Lessons for Kenya from Senegal's political earthquake
West Africa's political landscape shifted sharply when Senegal's President Bassirou Diomaye Faye broke publicly with Ousmane Sonko, the populist politician whose grassroots mobilisation had been central to both their ascents to power. The rupture between two men once united under the PASTEF movement illustrates a pattern familiar across the continent: the chasm between the politics of protest and the disciplined demands of governance.
The parallels for Kenya are pointed. As the country moves toward its 2027 general elections, the dynamics driving Senegal's fallout — personality-driven coalitions, anti-establishment rhetoric colliding with institutional reality, and alliances built on opposition rather than shared policy — are already visible in Kenya's own political arena.
The late 2023 broad-based government arrangement that brought opposition figures into President Ruto's cabinet demonstrated how swiftly the boundary between power and opposition dissolves in Kenyan politics. What followed — defections, recriminations, and reshuffled alliances — echoed the Dakar rupture in several respects.
Kenya's Gen Z-led protests of mid-2024, which forced significant policy reversals on the Finance Bill, introduced a new variable: a politically activated youth constituency that lacks institutional anchoring and is therefore susceptible to capture by populist actors who may prove no more reliable in office than those they seek to replace. The Independent Electoral and Boundaries Commission will face heightened scrutiny managing voter registration among this demographic ahead of 2027.
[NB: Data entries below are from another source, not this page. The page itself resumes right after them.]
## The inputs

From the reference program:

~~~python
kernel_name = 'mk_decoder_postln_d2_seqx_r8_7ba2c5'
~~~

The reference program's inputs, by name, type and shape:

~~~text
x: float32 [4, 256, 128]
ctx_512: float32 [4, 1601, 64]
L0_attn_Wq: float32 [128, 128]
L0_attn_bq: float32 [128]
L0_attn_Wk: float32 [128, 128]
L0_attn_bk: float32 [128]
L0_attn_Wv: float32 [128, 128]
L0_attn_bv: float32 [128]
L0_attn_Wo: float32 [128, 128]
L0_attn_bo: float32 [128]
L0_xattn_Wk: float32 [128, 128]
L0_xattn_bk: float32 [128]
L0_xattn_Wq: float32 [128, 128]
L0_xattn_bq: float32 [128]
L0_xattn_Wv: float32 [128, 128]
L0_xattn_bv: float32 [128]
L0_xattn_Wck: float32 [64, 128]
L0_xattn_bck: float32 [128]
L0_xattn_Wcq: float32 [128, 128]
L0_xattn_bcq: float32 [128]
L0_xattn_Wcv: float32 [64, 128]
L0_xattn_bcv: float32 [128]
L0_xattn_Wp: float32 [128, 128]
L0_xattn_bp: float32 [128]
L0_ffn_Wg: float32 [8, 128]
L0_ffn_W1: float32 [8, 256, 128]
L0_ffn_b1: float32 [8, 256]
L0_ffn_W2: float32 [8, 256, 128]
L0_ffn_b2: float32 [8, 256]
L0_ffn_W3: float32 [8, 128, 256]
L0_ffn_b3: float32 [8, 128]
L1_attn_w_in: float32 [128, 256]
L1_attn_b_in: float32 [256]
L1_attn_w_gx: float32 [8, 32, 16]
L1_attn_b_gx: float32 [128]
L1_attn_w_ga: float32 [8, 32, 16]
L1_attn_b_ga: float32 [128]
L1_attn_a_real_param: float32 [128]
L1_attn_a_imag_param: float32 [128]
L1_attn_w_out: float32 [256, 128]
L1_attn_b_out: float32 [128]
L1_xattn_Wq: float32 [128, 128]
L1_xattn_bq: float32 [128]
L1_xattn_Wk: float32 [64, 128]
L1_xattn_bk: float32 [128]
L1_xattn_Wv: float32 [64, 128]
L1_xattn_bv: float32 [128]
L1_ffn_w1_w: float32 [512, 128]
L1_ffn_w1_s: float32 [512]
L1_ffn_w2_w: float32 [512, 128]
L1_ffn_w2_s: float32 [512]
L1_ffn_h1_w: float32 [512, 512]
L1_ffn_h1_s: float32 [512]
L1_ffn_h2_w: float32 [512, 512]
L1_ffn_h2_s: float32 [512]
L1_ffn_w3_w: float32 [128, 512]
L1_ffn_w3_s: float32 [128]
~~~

The Senegalese experience suggests that populism is not inherently destructive, but its translation into stable governance requires institutional depth that electoral enthusiasm alone cannot supply. For Kenya's political parties, civil society organisations, and the National Cohesion and Integration Commission, the question is whether that lesson will be absorbed before another cycle of disillusionment runs its course.